Bagaimana di negara demokratis bisa terjadi? Kenyataannya bisa. Ketika negara terobsesi perekonomian marcusuar tapi perspektifnya sempit dan terjebak dalam program pragmatik berjangka pendek, demi memenuhi harapan populis yang selalu tidak sabar untuk mendapatkan kepuasan segera, ia justru memberi pijakan oligarki untuk mendaratkan tindakannya (halaman. xv-xvi). Demokrasi dibuat illiberal dan kondisi darurat dijadikan alasannya, yang kemudian disentralisasi menjadi oligarki. Nantinya, apa-apa yang terjadi dalam bentuk kebijakan apa pun (meski menyimpang), dianggap sebagai reaksi alamiah saja, dan oleh sebab itu, masyarakat harus menerimanya dengan lapang. Padahal, meminjam bahasa Fredic Jameson, masyarakat itu telah dimiskinkan secara imajinasi.
Lantas, adakah jalan untuk mengatasi oligarki. Praktik oligarki memerlukan langkah serius untuk ditumbangkan. Sebagaimana analisis Robertus Robet dalam tulisan Oligarki, Politik, dan “Res Republica di buku ini, harus ada radikaliasasi politik demokratis dan mengupayakan perubahan redistribusi kekayaan dan kekuatan sosial progresif serta penguatan hukum yang adil. Tanpa itu oligarki tak bisa dibendung dan kemungkinan perlawanan terhadapnya berakhir pada kebuntuan.
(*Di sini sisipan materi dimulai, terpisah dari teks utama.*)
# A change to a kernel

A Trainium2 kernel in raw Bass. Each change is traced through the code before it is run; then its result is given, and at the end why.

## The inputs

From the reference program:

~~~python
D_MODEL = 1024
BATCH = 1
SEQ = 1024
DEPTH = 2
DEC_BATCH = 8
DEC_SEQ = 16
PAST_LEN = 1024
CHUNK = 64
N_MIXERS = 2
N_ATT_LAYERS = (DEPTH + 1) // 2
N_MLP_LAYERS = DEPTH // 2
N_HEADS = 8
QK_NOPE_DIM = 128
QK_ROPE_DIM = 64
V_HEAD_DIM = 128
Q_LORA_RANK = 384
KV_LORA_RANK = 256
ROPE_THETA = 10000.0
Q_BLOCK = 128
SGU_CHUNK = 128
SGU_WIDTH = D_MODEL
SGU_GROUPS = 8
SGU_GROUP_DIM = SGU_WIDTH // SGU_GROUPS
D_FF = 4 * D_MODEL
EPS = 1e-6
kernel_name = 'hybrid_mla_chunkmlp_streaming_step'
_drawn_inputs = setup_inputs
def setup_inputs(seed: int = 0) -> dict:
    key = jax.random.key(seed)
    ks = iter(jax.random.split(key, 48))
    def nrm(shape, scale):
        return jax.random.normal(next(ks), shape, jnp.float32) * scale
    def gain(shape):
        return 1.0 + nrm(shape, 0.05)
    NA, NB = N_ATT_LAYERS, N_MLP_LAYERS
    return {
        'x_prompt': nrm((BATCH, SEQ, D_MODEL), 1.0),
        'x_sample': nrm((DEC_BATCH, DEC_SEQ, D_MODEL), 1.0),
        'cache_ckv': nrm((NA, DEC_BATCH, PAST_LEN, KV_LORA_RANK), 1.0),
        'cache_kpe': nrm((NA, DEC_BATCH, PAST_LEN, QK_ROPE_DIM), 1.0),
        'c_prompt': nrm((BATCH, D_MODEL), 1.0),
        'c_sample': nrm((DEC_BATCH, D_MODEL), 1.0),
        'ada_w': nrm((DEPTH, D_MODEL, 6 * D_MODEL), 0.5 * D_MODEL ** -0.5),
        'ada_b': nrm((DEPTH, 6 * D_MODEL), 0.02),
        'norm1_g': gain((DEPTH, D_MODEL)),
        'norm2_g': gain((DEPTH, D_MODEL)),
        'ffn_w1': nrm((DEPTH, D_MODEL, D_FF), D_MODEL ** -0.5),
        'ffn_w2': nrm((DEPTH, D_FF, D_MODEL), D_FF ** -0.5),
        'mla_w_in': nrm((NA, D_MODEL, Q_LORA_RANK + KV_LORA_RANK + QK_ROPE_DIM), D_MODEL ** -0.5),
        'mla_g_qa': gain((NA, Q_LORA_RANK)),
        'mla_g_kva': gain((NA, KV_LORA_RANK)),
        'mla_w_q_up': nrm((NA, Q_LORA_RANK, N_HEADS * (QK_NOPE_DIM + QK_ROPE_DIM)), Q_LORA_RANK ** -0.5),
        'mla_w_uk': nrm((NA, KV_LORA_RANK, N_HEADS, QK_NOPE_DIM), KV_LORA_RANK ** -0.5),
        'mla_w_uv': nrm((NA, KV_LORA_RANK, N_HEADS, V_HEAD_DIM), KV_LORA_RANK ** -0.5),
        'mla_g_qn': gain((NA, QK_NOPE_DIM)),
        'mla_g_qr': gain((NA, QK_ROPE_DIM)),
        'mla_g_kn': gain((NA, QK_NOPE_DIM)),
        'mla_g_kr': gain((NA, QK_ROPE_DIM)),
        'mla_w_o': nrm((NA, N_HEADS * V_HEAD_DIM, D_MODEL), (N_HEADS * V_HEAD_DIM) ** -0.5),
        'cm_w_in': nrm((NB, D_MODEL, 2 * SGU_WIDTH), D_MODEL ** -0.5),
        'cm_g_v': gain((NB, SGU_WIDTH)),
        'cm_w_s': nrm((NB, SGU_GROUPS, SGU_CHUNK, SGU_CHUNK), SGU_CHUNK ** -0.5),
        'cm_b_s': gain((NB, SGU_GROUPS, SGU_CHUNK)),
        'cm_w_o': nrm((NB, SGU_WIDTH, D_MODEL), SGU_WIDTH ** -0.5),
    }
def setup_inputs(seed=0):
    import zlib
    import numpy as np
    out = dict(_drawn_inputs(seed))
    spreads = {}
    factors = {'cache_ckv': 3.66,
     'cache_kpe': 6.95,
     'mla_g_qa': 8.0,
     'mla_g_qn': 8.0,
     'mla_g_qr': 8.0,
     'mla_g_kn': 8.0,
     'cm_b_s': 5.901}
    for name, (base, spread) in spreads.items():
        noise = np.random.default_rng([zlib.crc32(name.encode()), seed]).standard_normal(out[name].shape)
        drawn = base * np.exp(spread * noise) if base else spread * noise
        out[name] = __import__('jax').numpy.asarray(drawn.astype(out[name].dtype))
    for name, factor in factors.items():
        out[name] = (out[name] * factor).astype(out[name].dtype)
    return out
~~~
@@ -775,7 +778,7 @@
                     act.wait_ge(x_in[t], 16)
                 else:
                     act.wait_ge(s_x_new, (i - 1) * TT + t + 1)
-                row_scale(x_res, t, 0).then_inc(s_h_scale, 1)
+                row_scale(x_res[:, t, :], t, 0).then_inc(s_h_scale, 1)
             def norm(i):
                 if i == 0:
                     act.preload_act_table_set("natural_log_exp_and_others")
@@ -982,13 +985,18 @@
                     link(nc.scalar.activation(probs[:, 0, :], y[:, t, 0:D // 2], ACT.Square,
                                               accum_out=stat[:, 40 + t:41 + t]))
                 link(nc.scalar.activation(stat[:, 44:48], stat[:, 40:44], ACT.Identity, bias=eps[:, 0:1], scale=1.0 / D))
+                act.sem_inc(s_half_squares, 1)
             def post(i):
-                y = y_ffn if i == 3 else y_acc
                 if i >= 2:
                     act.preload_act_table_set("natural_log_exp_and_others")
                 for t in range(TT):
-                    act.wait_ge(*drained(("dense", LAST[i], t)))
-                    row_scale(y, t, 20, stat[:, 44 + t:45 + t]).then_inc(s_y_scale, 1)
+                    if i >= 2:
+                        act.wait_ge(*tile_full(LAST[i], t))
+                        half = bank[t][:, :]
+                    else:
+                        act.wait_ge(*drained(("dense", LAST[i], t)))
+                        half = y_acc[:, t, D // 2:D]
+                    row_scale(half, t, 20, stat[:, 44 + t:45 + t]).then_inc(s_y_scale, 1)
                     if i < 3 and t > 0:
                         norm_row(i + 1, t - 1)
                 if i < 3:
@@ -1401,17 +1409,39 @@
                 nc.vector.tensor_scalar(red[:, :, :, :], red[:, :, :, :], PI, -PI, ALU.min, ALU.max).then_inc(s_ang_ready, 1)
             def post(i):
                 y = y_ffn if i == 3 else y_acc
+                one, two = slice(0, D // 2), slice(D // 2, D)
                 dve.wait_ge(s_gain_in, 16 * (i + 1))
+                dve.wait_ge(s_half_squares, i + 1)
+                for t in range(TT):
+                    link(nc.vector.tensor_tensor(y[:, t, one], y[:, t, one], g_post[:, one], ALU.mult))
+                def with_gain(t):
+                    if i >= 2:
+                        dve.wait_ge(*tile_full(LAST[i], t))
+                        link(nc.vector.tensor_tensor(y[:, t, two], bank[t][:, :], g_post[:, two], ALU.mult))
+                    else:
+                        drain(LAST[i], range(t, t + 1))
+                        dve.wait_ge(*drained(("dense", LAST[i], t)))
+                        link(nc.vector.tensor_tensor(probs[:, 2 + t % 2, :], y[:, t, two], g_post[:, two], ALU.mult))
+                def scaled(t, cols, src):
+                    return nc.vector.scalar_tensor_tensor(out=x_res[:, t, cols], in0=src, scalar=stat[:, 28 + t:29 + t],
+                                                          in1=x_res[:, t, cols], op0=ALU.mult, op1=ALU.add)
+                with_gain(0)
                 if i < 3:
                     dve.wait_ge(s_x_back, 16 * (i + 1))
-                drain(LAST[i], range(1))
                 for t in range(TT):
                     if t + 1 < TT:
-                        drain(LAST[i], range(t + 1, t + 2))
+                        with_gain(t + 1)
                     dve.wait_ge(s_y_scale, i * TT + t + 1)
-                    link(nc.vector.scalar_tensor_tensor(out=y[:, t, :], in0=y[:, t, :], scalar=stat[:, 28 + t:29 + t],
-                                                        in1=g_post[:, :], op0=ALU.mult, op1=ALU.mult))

Pengorganisasian kekuatan rakyat serta mengingatkan betapa pentingnya kewajiban moral publik untuk berperan aktif menumpas oligarki sangat diperlukan. Bukan hanya sebagai penerapan koseptual, tetapi untuk mencapai titik puncak konklusif permasalahan.
Membaca buku ini, seperti membaca Indonesia. Selain aspek kritis yang diajukan, kelebihan buku ini terletak pada ketajaman analisis penulisnya mengurai tesis oligarki. Filosofi mendasar tesis oligarki dibaca lebih kritis dalam berbagai perspektif. Selain itu juga aktual melihat gejala sosial kaitannya dengan transisi politik Indonesia. Maka, tidak berlebihan jika buku ini dijadikan media mengidentifikasi problem rakyat-negara dari kangkangan oligarkis. Sekaligus sebagai pertimbangan etis dalam setiap putusan-putusan (politis) negara. []
————–
Agus Wedi, bergiat di Bilik Literasi Solo dan pengelola Serambi Kata.